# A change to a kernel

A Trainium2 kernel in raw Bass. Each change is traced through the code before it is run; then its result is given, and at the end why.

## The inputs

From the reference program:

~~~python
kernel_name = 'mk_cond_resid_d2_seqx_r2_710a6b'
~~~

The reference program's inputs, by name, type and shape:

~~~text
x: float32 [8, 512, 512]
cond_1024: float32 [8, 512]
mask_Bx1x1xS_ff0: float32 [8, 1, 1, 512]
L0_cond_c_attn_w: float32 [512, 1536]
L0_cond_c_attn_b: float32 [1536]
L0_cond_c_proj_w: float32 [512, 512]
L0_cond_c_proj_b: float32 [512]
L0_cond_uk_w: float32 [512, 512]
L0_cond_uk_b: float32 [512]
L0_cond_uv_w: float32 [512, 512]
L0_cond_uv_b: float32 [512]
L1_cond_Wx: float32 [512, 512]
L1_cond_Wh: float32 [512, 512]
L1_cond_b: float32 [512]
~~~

──────────

Nothing but the lines from the one with "L0_cond_uv_w: float32 [512, 512]" through the final line of the records above should appear, each copied exactly.

L0_cond_uv_w: float32 [512, 512]
L0_cond_uv_b: float32 [512]
L1_cond_Wx: float32 [512, 512]
L1_cond_Wh: float32 [512, 512]
L1_cond_b: float32 [512]
~~~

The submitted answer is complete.